[What the exercise asks]:
Give back exactly the lines of the data below, starting with the line that has "split3(s[:, c *" and going on through the line that has "if h else 6)".

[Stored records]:

=== Section Start ===

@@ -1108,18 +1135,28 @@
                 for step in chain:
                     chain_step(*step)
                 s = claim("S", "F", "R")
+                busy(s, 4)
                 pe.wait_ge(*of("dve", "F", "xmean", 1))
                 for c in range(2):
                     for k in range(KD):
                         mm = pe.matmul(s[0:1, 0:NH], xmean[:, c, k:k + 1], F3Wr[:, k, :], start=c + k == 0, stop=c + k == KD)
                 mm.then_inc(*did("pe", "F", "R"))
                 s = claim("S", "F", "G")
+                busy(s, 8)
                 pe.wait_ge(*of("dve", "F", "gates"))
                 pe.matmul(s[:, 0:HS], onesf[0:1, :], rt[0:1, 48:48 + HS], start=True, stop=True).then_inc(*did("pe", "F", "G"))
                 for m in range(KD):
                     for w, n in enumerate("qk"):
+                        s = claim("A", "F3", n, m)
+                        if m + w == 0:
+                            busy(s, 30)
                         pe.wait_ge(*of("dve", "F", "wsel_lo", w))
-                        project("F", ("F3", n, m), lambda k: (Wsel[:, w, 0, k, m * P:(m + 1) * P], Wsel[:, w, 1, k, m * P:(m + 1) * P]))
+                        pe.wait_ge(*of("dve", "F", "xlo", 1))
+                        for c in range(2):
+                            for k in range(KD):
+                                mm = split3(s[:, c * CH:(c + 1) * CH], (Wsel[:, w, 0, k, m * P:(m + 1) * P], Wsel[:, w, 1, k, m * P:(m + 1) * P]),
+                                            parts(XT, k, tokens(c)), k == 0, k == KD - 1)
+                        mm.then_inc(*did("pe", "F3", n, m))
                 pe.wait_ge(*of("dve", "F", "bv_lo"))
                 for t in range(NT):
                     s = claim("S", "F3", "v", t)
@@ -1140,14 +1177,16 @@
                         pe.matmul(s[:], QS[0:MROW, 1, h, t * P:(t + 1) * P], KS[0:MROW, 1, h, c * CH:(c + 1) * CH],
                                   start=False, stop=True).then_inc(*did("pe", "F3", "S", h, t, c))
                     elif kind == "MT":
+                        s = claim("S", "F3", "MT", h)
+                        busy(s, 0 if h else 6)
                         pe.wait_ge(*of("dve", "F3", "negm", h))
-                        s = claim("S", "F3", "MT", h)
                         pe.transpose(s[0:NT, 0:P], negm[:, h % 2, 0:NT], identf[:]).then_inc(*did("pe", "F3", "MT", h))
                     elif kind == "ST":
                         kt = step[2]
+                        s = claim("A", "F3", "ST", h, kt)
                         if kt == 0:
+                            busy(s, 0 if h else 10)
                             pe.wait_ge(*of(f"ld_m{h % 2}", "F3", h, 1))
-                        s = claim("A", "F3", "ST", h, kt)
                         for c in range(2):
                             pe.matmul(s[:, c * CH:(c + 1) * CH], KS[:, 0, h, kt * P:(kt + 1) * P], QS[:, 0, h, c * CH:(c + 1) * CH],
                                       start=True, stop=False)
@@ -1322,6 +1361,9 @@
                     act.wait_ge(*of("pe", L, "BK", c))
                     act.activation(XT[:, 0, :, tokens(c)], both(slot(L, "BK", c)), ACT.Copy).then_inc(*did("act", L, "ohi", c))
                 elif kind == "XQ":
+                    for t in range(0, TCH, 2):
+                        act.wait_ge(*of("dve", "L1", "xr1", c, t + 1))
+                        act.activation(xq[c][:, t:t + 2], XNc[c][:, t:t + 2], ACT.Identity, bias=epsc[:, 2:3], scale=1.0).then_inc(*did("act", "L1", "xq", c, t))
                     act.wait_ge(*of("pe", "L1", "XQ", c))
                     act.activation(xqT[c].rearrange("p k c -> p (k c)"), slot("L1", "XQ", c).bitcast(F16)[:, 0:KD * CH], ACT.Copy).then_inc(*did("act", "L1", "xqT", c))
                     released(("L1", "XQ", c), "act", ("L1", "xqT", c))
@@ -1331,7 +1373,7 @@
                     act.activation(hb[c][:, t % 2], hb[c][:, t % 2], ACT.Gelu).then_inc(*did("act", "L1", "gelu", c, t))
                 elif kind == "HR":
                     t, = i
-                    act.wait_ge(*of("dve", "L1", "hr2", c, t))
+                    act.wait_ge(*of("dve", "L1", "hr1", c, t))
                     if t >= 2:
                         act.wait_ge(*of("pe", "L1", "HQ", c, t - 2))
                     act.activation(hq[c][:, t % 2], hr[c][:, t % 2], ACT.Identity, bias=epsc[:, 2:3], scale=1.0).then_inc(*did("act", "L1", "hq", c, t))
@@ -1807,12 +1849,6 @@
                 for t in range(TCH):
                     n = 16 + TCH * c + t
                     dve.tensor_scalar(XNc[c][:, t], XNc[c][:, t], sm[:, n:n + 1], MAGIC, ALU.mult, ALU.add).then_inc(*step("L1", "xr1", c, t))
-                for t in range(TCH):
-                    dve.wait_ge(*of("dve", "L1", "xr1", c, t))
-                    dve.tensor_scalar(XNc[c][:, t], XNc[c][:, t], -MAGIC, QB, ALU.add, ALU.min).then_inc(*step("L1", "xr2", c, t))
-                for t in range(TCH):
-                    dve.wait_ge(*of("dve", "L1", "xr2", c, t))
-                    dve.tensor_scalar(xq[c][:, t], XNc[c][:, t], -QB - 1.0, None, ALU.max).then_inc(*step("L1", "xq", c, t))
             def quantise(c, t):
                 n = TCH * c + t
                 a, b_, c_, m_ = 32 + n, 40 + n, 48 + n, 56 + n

=== Section End ===

[Exercise result]:
+                                mm = split3(s[:, c * CH:(c + 1) * CH], (Wsel[:, w, 0, k, m * P:(m + 1) * P], Wsel[:, w, 1, k, m * P:(m + 1) * P]),
+                                            parts(XT, k, tokens(c)), k == 0, k == KD - 1)
+                        mm.then_inc(*did("pe", "F3", n, m))
                 pe.wait_ge(*of("dve", "F", "bv_lo"))
                 for t in range(NT):
                     s = claim("S", "F3", "v", t)
@@ -1140,14 +1177,16 @@
                         pe.matmul(s[:], QS[0:MROW, 1, h, t * P:(t + 1) * P], KS[0:MROW, 1, h, c * CH:(c + 1) * CH],
                                   start=False, stop=True).then_inc(*did("pe", "F3", "S", h, t, c))
                     elif kind == "MT":
+                        s = claim("S", "F3", "MT", h)
+                        busy(s, 0 if h else 6)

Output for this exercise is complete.